=== Problem requirements ===
Count the lines holding the string "last" in the records, and give only the count.

[Saved data entries]
# # # # # # #

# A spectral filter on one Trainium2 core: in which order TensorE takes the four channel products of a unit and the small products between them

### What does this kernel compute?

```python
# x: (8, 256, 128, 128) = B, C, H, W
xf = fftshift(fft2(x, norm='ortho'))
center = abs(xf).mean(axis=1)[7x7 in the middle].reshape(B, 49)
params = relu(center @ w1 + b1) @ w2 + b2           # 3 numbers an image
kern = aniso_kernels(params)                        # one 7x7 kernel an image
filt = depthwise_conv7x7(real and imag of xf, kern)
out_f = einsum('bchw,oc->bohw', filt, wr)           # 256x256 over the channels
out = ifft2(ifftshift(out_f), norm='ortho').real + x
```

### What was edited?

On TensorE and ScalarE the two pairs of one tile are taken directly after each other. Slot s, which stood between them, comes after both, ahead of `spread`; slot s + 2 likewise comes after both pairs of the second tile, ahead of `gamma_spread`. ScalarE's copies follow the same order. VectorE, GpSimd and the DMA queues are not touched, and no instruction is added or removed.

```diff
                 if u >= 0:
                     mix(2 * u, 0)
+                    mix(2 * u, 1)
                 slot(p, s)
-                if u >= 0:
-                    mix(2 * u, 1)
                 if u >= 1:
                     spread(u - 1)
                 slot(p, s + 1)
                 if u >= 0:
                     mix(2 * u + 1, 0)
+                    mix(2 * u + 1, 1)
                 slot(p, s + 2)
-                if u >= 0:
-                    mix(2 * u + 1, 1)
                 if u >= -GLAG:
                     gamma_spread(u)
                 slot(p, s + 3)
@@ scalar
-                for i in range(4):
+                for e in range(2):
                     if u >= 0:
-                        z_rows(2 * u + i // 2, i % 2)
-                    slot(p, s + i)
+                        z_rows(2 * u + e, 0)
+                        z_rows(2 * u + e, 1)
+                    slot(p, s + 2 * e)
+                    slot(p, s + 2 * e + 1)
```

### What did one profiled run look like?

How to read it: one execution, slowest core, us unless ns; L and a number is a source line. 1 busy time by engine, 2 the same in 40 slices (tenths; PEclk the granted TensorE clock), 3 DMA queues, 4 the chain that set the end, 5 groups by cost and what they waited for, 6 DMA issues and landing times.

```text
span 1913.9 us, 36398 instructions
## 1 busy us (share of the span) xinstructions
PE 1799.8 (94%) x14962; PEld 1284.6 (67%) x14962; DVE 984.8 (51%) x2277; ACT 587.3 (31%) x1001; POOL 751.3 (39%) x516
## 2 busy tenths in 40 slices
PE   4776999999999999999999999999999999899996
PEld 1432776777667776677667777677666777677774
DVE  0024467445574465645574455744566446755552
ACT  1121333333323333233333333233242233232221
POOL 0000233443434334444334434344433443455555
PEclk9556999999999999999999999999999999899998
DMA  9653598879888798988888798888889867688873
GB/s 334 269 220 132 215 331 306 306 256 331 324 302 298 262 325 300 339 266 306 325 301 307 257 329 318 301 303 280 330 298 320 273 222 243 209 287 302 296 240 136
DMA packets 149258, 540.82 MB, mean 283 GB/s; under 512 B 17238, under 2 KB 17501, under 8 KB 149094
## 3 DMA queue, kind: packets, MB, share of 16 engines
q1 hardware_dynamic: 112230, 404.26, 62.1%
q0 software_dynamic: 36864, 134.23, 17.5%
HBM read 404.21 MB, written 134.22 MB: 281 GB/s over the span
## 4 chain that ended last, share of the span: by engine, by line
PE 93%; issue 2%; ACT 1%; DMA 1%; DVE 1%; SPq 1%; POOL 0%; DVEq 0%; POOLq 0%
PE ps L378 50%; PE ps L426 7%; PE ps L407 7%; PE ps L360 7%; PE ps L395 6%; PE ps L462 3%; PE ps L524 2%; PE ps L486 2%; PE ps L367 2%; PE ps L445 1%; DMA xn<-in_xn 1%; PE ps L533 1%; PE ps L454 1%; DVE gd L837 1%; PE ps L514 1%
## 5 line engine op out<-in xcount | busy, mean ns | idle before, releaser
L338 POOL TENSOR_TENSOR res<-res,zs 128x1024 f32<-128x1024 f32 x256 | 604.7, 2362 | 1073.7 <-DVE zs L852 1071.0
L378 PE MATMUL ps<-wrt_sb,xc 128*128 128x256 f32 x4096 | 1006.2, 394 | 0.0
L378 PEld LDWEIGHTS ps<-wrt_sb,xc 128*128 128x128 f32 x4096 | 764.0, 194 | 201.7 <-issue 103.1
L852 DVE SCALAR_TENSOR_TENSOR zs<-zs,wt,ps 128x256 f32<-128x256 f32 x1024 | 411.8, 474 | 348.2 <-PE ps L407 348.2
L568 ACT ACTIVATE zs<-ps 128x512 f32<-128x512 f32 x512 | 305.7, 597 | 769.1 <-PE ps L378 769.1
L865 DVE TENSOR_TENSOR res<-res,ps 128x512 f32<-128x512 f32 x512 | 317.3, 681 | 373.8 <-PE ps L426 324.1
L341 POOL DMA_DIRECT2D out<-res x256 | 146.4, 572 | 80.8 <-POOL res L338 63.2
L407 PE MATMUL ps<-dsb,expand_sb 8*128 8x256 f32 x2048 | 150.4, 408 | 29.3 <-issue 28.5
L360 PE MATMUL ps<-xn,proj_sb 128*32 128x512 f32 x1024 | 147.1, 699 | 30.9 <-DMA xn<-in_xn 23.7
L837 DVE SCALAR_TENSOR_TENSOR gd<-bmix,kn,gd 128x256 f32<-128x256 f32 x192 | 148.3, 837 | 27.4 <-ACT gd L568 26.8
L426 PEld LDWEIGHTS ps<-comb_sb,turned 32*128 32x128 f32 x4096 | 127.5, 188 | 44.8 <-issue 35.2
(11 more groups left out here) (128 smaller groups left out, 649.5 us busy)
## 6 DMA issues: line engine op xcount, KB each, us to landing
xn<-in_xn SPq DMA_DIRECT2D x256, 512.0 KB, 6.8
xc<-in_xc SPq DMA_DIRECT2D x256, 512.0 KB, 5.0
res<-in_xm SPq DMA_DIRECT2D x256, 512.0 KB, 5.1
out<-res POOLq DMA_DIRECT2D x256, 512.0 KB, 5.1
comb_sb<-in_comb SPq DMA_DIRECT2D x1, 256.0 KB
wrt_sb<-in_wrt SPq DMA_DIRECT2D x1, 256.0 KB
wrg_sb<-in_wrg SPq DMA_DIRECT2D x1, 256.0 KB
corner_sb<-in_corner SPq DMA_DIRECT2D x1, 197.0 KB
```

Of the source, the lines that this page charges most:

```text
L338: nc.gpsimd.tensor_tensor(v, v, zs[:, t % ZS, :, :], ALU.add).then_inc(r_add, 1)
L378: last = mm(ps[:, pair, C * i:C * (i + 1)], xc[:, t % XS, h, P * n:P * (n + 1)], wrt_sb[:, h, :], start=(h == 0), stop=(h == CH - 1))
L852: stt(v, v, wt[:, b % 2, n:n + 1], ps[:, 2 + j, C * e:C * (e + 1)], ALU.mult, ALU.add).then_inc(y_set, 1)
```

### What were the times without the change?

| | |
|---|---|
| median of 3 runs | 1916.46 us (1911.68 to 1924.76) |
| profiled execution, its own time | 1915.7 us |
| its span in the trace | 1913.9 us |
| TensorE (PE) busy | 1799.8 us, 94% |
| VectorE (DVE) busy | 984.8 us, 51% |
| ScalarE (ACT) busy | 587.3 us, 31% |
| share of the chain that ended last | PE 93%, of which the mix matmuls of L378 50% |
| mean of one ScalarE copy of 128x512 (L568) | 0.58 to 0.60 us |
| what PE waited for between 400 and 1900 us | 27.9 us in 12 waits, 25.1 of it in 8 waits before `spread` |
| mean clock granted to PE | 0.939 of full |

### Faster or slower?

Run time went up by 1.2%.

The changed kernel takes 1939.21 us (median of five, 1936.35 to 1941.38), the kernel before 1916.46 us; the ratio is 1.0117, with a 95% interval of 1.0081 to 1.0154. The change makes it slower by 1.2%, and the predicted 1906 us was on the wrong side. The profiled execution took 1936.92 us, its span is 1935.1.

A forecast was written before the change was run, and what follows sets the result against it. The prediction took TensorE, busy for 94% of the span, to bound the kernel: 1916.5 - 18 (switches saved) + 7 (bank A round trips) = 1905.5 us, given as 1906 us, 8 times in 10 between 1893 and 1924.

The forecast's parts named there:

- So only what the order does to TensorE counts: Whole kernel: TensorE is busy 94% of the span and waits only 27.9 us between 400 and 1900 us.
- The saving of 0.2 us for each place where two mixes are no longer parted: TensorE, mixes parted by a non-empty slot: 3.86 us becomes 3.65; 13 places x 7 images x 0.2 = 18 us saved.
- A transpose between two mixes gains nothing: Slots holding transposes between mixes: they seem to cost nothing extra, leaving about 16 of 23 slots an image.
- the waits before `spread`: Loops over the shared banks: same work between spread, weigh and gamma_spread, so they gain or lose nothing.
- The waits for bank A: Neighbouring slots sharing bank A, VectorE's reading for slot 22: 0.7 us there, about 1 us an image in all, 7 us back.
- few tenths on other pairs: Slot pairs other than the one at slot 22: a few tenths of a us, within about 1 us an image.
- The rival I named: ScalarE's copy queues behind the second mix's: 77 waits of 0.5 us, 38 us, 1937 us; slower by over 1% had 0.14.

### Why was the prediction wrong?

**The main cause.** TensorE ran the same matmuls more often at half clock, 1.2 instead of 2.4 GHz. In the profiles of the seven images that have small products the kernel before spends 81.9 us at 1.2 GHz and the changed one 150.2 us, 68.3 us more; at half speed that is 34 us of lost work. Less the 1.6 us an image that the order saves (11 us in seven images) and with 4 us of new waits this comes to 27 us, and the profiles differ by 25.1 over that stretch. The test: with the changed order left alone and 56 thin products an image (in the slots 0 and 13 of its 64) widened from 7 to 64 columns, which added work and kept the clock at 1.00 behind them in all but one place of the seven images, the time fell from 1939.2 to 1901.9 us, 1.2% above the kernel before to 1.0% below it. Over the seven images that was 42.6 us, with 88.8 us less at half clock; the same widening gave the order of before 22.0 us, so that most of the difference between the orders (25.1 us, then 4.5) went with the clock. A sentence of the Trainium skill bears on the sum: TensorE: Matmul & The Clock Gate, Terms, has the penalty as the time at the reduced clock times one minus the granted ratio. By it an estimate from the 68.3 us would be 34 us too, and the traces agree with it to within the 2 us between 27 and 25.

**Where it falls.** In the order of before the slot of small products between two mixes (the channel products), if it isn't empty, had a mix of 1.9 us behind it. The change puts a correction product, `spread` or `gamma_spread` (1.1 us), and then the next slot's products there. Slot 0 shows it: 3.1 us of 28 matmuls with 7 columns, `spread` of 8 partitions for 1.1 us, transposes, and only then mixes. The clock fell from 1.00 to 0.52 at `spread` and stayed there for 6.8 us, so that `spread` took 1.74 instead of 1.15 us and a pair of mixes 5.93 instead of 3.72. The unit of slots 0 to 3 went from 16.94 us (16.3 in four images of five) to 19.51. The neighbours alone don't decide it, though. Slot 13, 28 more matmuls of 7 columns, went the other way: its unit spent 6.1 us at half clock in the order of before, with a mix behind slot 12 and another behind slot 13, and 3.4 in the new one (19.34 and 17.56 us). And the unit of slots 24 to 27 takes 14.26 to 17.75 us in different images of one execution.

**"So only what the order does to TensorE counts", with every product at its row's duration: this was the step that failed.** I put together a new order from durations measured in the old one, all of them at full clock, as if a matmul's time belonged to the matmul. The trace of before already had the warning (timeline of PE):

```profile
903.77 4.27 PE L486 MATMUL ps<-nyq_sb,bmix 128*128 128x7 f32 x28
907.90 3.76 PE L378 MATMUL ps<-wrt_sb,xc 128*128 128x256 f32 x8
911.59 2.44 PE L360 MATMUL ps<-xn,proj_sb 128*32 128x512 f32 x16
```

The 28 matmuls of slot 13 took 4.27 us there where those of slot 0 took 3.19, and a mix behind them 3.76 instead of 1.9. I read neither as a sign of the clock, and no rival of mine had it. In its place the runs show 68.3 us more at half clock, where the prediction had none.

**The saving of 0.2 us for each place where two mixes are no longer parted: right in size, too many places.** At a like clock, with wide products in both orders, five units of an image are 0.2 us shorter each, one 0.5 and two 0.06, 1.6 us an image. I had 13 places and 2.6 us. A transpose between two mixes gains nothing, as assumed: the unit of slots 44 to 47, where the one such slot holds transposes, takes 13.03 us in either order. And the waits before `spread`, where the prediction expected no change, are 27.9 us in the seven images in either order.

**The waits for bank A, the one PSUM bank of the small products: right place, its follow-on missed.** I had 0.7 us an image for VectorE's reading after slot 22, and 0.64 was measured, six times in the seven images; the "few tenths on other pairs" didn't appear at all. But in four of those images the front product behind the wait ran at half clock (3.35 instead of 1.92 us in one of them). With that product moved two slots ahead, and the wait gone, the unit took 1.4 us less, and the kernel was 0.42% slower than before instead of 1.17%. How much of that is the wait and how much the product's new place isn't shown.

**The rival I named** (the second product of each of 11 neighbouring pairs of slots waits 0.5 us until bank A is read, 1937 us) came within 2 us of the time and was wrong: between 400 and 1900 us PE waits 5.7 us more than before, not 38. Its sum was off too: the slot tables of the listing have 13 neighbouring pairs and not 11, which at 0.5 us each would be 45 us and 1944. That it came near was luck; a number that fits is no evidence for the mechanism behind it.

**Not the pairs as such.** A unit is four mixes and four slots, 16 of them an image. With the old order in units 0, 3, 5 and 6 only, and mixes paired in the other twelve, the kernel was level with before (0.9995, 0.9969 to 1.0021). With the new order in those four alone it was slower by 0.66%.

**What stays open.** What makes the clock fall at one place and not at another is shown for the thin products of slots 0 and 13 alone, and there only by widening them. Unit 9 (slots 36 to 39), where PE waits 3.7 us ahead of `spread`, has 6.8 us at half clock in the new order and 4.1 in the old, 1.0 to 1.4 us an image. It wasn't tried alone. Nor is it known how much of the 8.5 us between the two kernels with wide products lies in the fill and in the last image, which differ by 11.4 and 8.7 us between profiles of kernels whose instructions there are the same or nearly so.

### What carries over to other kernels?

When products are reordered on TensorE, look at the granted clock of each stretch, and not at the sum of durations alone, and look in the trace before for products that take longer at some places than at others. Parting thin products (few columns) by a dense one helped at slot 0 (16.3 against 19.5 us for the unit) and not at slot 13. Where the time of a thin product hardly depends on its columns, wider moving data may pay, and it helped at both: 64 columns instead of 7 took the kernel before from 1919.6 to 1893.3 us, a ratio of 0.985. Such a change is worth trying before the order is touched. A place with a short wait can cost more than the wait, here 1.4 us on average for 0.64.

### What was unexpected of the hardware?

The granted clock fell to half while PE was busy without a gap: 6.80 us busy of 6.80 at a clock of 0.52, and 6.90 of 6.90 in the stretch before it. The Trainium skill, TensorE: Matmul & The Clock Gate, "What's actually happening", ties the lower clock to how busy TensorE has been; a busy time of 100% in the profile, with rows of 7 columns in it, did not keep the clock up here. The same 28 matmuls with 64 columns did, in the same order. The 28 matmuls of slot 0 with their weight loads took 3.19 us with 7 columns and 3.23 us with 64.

# # # # # # #

=== Reply to the exercise ===
4